__Assigned task__:
When you reach the line containing "7. Banks 2 and" in the entries below, begin reproducing lines exactly, and stop once the line containing "10. The recurrence" is done.

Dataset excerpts
=== Begin Enclosure ===

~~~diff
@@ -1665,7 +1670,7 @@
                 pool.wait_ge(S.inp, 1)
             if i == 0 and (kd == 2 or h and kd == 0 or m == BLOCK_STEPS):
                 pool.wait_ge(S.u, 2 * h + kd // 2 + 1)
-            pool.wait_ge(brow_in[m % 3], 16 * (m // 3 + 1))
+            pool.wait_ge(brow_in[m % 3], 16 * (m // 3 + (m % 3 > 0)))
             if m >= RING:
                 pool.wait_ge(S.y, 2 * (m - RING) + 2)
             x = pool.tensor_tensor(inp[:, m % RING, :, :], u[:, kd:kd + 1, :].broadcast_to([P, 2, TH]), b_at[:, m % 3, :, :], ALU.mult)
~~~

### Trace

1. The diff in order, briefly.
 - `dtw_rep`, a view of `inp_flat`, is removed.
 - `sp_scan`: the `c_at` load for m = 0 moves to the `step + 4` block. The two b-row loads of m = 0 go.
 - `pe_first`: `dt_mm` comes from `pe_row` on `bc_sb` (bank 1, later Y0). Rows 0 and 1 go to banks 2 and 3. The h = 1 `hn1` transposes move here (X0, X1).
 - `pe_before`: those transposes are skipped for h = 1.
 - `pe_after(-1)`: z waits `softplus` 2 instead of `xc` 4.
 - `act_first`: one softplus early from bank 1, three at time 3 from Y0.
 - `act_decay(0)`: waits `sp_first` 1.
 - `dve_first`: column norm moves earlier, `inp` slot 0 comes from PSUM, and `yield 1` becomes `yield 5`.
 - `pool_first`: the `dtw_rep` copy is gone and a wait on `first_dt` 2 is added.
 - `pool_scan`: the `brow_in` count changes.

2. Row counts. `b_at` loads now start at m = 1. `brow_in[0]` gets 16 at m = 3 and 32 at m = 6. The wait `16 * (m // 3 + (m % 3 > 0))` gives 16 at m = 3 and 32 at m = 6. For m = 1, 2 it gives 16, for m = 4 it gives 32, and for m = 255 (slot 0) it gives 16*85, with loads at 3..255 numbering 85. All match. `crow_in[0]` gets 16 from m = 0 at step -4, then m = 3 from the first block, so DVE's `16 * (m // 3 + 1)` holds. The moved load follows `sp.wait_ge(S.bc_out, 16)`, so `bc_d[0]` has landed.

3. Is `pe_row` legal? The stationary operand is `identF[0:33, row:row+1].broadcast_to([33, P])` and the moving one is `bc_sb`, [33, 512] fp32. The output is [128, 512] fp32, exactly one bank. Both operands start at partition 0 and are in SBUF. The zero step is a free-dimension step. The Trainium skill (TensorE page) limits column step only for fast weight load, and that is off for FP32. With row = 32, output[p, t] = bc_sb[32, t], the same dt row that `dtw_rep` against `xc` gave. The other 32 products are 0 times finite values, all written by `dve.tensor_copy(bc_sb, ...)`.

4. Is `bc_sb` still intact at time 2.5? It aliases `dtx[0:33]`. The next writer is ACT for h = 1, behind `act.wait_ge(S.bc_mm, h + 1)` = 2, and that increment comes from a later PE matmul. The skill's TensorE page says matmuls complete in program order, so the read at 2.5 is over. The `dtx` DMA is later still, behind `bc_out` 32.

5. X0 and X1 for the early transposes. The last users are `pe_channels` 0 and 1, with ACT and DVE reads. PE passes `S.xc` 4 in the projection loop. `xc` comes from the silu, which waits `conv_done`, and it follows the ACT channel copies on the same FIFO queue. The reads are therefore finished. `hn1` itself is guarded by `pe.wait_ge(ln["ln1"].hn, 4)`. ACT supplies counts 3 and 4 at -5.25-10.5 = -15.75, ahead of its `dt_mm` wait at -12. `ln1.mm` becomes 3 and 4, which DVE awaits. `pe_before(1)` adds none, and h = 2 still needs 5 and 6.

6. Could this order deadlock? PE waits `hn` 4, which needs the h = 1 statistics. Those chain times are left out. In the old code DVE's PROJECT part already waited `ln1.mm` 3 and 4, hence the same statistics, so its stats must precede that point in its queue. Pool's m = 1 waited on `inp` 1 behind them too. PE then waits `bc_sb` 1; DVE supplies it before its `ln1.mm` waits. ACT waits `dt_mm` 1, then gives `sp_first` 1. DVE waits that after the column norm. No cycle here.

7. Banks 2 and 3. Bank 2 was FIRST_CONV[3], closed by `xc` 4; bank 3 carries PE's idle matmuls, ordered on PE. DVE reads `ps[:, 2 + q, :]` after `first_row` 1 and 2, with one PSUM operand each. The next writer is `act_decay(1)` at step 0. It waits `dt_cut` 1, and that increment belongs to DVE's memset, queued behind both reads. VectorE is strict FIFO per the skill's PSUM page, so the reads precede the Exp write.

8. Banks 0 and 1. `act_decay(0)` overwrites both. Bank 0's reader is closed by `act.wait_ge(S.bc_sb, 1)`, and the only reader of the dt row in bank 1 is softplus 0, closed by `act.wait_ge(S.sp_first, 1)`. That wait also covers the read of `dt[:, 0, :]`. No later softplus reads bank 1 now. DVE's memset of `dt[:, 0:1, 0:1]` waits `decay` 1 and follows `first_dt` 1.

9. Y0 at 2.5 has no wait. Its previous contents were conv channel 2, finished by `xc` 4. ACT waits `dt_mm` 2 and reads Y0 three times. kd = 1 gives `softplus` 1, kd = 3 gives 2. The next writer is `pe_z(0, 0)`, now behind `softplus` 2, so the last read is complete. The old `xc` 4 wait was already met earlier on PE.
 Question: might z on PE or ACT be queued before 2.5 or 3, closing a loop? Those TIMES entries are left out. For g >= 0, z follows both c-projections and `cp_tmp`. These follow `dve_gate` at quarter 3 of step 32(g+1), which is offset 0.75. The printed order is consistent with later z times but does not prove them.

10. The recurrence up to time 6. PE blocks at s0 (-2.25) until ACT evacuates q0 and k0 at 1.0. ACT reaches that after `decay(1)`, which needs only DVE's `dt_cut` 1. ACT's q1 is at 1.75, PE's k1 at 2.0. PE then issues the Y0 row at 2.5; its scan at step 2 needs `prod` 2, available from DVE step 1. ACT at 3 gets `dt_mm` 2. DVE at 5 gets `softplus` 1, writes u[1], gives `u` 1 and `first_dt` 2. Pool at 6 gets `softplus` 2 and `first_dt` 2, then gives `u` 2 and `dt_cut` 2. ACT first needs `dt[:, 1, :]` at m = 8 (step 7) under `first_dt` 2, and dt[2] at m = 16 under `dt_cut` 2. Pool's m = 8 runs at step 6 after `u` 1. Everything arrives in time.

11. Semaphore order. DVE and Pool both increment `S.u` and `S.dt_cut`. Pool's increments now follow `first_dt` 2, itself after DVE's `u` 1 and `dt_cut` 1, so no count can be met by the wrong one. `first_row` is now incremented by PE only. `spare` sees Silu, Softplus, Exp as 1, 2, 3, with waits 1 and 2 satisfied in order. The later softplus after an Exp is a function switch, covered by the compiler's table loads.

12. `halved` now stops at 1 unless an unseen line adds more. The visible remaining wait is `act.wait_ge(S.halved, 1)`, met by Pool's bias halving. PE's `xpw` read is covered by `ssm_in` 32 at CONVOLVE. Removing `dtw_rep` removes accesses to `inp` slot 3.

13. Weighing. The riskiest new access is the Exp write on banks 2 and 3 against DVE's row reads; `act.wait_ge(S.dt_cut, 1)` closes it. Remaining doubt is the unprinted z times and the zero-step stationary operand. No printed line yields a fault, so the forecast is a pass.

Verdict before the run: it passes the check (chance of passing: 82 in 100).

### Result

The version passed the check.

=== End Enclosure ===
=== Begin Enclosure ===

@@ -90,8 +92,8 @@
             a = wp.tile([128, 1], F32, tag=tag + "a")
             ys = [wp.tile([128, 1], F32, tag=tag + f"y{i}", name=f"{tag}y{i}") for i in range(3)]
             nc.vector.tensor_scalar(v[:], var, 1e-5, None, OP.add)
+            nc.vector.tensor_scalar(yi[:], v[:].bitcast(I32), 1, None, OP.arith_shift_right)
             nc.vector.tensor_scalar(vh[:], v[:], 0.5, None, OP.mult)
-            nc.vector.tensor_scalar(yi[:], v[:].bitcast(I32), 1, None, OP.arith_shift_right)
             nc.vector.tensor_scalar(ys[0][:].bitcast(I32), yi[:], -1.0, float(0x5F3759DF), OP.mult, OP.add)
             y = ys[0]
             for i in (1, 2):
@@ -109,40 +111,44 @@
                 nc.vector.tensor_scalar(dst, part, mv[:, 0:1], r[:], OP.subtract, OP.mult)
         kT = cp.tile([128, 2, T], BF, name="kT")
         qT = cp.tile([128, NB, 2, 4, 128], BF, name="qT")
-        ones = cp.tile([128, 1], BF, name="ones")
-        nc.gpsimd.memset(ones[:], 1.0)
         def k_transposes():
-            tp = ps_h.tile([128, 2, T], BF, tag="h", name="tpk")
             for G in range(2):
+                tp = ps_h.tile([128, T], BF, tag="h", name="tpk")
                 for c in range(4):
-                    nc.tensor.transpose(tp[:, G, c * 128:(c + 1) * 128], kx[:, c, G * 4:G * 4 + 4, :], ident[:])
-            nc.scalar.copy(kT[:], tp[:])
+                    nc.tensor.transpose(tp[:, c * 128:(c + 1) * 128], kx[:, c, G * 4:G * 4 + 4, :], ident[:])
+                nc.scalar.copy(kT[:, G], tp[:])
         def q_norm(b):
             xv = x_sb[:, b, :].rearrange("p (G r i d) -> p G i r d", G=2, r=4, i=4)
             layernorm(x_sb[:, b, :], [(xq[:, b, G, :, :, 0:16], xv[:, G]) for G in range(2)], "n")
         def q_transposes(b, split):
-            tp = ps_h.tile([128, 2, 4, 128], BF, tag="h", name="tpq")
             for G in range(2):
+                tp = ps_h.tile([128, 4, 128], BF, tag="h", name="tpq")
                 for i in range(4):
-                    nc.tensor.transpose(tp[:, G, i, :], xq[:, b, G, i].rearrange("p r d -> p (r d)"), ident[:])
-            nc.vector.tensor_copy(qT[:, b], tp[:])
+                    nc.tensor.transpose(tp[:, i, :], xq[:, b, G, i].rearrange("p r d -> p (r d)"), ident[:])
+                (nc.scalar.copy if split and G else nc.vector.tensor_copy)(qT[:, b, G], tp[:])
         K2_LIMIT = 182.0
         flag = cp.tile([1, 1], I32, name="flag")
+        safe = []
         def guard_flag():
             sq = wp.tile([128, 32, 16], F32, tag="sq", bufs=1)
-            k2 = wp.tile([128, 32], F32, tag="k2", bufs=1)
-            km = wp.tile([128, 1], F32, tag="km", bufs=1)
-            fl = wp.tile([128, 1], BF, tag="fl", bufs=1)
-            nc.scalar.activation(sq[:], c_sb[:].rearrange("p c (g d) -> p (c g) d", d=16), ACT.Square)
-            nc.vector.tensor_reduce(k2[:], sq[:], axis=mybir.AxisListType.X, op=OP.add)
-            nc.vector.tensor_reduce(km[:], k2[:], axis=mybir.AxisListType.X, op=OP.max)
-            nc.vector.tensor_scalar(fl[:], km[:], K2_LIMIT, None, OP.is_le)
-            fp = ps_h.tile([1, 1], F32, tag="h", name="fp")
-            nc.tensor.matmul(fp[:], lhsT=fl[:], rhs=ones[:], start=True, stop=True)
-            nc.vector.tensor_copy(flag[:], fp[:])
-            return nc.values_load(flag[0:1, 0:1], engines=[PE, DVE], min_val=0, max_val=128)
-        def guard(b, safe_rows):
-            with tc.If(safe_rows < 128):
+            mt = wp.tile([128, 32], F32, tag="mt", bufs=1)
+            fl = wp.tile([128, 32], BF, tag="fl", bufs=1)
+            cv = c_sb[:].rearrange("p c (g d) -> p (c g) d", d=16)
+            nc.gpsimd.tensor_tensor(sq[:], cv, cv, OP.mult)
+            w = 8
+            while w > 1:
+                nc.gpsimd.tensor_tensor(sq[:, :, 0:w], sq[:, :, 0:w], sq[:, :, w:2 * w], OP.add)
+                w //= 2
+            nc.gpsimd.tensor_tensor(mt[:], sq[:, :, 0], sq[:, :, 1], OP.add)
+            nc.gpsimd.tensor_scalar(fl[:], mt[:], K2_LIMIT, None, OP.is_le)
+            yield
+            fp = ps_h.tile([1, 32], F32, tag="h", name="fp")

=== End Enclosure ===

__Your solution__:
7. Banks 2 and 3. Bank 2 was FIRST_CONV[3], closed by `xc` 4; bank 3 carries PE's idle matmuls, ordered on PE. DVE reads `ps[:, 2 + q, :]` after `first_row` 1 and 2, with one PSUM operand each. The next writer is `act_decay(1)` at step 0. It waits `dt_cut` 1, and that increment belongs to DVE's memset, queued behind both reads. VectorE is strict FIFO per the skill's PSUM page, so the reads precede the Exp write.

8. Banks 0 and 1. `act_decay(0)` overwrites both. Bank 0's reader is closed by `act.wait_ge(S.bc_sb, 1)`, and the only reader of the dt row in bank 1 is softplus 0, closed by `act.wait_ge(S.sp_first, 1)`. That wait also covers the read of `dt[:, 0, :]`. No later softplus reads bank 1 now. DVE's memset of `dt[:, 0:1, 0:1]` waits `decay` 1 and follows `first_dt` 1.

9. Y0 at 2.5 has no wait. Its previous contents were conv channel 2, finished by `xc` 4. ACT waits `dt_mm` 2 and reads Y0 three times. kd = 1 gives `softplus` 1, kd = 3 gives 2. The next writer is `pe_z(0, 0)`, now behind `softplus` 2, so the last read is complete. The old `xc` 4 wait was already met earlier on PE.
 Question: might z on PE or ACT be queued before 2.5 or 3, closing a loop? Those TIMES entries are left out. For g >= 0, z follows both c-projections and `cp_tmp`. These follow `dve_gate` at quarter 3 of step 32(g+1), which is offset 0.75. The printed order is consistent with later z times but does not prove them.

10. The recurrence up to time 6. PE blocks at s0 (-2.25) until ACT evacuates q0 and k0 at 1.0. ACT reaches that after `decay(1)`, which needs only DVE's `dt_cut` 1. ACT's q1 is at 1.75, PE's k1 at 2.0. PE then issues the Y0 row at 2.5; its scan at step 2 needs `prod` 2, available from DVE step 1. ACT at 3 gets `dt_mm` 2. DVE at 5 gets `softplus` 1, writes u[1], gives `u` 1 and `first_dt` 2. Pool at 6 gets `softplus` 2 and `first_dt` 2, then gives `u` 2 and `dt_cut` 2. ACT first needs `dt[:, 1, :]` at m = 8 (step 7) under `first_dt` 2, and dt[2] at m = 16 under `dt_cut` 2. Pool's m = 8 runs at step 6 after `u` 1. Everything arrives in time.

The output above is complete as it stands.